Порой так холодно станет вдруг на сердце, словно тот вселенский паучок только что мелькнул в темном углу кабинета, забежал по дороге в какую-нибудь острожную или деревенскую баньку — отогреться от космического холода. Тяжесть наваливалась на грудь — должно быть, к припадку.

Делился своими ночными думами и тревогами с Аполлоном Григорьевым.

— Э-эх! Друзья любезные, — горячился Аполлон, — народился антихрист в виде материального прогресса, религии плоти и практичности, а вы все еще к Чернышевскому прислушиваетесь, все еще в фаланстеры Фурье веруете по старинке... Да поймите же вы все, поймите наконец вы, верующие в душу, в безграничность жизни, в красоту, — поймите, что все мы даже к церкви — о ужас! — ближе, чем к социальной утопии Чернышевского, в которой нам останется только повеситься на одной из груш, возделыванием которых стадами займется улучшенное человечество... Поймите, — горячился Григорьев, — что испокон веку были два знамени: на одном написано: «Личность, стремление, свобода, искусства, бесконечность». На другом: «Человечество — а вернее, по остроумному переводу юродствующего Аскоченского, — человечина, материальное благосостояние, однообразие, централизация...» Личности отменяются, народности уничтожаются во имя отвлеченного, единородного, в форменном мундире человечества... Но, милые мои, разве же социальная блуза лучше мундиров блаженной памяти императора Николая Павловича и фаланстер лучше его казарм? Приспосабливать свои идеалы к злобе дня не умею, жить в ожидании, пока усовершенствуется человечина, не желаю, ибо это уж, милые мои, худшая из утопий, ибо это же случится, когда черт умрет, а у него, по сказаниям, еще и голова не болела, он, повторяю вам, только народился... Нет, — громыхал он своей тяжелой палкой по полу, — я — честный рыцарь безуспешного, на время погибшего дела, я верую в свободу личности, в красоту души и надеюсь помереть, пусть и в долговой яме, но свободным, а мундир никакой не надену и в клетку, пусть самую золотую и хрустальную, как вы ее ни называйте: фаланстером ли, коммуной, — ни за каким счастьем не полезу, а коли загонят даже, все равно изловчусь, а кукиш ей покажу, однако... Ну да вам все равно не понять... Уеду-ка я, пожалуй, в Оренбург, а?

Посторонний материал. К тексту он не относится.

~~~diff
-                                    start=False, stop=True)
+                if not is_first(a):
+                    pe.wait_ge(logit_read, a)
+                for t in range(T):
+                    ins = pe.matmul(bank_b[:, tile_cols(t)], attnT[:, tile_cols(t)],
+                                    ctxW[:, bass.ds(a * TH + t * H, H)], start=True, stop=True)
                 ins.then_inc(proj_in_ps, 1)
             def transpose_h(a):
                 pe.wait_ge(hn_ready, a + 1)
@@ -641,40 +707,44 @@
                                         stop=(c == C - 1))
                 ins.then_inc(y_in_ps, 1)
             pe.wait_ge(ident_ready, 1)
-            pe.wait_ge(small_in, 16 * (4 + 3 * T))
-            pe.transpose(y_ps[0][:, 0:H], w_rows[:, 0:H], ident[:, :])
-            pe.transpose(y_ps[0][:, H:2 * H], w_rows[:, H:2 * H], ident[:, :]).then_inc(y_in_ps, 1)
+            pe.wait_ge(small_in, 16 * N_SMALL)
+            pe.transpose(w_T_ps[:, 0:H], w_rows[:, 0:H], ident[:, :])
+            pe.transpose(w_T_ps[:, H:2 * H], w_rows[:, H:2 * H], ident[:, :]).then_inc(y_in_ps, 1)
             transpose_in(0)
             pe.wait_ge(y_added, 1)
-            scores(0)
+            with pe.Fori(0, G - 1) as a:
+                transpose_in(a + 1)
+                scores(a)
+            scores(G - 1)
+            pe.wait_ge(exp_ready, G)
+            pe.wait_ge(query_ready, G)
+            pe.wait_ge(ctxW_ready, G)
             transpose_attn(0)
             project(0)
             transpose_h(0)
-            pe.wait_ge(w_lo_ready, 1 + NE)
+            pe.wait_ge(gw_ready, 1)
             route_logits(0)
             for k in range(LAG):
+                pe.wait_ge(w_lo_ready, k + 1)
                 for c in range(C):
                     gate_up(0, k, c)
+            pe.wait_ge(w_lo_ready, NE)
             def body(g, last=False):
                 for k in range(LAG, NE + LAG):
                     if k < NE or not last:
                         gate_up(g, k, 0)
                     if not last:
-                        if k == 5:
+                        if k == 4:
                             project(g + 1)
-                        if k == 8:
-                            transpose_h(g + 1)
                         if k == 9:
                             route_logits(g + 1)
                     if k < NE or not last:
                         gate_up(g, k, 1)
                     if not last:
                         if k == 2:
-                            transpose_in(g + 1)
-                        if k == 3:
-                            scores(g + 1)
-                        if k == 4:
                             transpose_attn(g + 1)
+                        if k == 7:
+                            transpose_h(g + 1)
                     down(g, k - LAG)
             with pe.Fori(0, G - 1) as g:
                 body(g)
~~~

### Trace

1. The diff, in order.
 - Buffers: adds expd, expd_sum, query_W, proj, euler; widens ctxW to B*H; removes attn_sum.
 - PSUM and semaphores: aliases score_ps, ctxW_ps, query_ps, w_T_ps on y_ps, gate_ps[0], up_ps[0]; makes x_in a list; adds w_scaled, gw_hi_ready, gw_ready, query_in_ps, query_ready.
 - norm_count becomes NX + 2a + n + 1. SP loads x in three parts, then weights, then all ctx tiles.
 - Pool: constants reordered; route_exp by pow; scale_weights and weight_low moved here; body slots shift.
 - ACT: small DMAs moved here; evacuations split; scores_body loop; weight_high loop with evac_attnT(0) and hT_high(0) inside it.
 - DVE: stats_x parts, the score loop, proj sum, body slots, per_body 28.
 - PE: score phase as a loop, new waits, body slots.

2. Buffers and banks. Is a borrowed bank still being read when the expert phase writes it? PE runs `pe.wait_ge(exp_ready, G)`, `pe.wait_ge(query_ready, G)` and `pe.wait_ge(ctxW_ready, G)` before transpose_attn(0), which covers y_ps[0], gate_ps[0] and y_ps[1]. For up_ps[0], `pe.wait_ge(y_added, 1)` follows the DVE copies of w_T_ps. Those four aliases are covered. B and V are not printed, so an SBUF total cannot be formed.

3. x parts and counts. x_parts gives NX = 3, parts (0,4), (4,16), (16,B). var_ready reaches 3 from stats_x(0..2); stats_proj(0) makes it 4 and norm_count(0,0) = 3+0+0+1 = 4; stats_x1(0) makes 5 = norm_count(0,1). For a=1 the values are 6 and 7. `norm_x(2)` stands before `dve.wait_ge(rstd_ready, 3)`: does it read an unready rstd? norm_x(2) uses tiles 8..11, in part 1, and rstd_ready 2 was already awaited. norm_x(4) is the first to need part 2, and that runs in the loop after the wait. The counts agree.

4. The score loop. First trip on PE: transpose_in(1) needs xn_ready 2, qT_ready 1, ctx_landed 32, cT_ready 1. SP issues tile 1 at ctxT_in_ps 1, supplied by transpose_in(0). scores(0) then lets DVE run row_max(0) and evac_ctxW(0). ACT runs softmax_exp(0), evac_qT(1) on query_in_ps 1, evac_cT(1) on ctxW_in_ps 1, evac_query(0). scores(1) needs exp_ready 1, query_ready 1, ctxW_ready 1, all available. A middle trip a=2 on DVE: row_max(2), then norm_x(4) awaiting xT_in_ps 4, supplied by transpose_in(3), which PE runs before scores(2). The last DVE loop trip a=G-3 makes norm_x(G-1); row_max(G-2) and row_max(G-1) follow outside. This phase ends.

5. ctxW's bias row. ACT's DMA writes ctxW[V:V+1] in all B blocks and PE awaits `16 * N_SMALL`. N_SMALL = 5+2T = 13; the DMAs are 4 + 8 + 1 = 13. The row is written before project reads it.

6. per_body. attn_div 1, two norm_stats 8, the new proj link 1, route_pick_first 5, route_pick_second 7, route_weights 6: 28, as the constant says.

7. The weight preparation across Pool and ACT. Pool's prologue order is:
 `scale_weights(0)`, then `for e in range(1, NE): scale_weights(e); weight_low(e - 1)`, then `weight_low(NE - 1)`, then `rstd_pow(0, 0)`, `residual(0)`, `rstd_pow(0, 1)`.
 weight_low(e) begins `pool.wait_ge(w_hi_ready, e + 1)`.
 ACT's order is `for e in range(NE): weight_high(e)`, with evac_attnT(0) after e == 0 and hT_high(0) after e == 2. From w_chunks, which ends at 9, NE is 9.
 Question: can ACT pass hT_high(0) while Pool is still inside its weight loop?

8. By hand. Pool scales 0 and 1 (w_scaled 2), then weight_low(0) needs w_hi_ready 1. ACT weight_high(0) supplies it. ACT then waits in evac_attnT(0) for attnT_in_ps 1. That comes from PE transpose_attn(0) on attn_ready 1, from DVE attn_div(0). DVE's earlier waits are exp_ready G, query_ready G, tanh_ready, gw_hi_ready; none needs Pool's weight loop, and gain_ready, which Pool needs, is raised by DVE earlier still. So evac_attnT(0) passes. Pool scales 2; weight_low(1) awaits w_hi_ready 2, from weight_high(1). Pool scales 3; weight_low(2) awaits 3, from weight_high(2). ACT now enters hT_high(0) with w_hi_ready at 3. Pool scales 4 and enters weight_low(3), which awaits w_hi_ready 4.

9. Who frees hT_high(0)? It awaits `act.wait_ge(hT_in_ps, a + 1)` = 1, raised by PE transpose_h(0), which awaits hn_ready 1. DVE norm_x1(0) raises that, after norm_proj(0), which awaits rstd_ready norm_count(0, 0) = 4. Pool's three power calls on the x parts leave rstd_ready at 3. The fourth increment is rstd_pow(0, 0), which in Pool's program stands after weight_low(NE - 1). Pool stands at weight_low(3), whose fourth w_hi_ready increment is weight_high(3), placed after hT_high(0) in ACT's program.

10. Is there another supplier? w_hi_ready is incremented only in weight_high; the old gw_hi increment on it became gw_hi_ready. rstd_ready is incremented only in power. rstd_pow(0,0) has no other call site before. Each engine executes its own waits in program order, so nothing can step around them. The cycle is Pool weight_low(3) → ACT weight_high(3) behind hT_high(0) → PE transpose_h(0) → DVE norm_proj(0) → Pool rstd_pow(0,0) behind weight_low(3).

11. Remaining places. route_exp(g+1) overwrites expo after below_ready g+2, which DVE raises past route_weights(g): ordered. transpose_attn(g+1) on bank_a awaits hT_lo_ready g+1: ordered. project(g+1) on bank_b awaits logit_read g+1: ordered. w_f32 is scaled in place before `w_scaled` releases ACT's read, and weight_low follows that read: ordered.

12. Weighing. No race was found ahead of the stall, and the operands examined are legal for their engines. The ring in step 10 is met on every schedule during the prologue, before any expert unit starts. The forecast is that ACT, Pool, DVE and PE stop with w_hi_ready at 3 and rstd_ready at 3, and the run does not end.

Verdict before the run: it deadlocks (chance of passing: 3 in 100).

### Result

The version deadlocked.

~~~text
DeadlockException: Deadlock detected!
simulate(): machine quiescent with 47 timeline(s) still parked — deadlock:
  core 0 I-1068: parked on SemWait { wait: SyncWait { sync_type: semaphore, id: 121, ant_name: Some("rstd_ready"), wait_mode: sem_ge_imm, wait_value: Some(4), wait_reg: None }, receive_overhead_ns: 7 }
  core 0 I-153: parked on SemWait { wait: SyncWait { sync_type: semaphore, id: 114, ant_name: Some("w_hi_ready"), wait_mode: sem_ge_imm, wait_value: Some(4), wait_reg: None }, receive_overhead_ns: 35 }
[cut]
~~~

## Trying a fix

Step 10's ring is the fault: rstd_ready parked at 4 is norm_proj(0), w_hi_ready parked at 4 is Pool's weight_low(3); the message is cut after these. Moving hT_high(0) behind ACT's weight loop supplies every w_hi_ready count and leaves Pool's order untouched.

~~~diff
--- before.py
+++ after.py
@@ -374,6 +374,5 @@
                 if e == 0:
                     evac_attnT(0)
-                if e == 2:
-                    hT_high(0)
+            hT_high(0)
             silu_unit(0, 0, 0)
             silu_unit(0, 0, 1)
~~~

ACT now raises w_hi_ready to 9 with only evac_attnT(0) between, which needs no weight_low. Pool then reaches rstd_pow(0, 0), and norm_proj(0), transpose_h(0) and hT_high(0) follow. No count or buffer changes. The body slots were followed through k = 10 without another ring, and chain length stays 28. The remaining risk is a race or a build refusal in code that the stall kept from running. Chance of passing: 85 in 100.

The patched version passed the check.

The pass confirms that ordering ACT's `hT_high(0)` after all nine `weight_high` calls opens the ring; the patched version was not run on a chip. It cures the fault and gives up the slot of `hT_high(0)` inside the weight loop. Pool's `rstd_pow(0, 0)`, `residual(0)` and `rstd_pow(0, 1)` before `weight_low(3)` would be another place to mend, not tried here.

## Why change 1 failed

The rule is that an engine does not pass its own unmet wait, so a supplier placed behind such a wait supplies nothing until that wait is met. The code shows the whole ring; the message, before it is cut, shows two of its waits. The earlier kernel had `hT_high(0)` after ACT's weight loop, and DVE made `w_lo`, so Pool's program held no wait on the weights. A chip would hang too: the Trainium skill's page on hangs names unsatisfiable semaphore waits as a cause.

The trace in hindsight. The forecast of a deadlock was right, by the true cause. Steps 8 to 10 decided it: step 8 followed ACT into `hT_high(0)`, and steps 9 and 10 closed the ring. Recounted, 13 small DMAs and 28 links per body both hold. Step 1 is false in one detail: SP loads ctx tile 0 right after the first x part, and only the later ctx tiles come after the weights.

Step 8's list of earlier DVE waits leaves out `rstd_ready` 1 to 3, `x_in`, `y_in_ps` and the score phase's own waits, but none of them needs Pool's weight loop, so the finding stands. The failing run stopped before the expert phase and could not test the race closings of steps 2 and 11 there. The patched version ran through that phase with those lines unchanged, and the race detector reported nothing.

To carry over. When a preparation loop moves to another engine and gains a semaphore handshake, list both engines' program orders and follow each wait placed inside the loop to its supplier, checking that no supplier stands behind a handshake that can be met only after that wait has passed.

Там уж и место для меня подыскали — учителя гимназии...

Достоевскому до болей сердечных жаль было мятущуюся душу Аполлона Александровича, но все более сознавал: не уживутся — ум прекрасный, но Дон-Кихот, не деятель...

Над Достоевскими даже потешались, узнавая, что они пытаются приживить к своему журналу Григорьева.

Алмазов, давний приятель Аполлона, пустил в ход, пожалуй, самую беззлобную из всех ходивших о нем эпиграмм:

Мрачен лик, взор дико блещет,Ум от чтенья извращен,Речь парадоксами хлещет:Се — Григорьев Аполлон!Кто ж тебя в свое изданьеБез контроля допустил?Ты, невинное созданье,Достоевский Михаил!

Близко знавший Григорьева Яков Полонский писал о нем (правда, с долей неизжитых личных обид): «Григорьев... человек замечательный... одарен несомненно громадными способностями, и если б ум его не был подвержен беспрестанным разного рода галлюцинациям, он не остался бы непонятым и, быть может, был бы единственным критиком нашего времени...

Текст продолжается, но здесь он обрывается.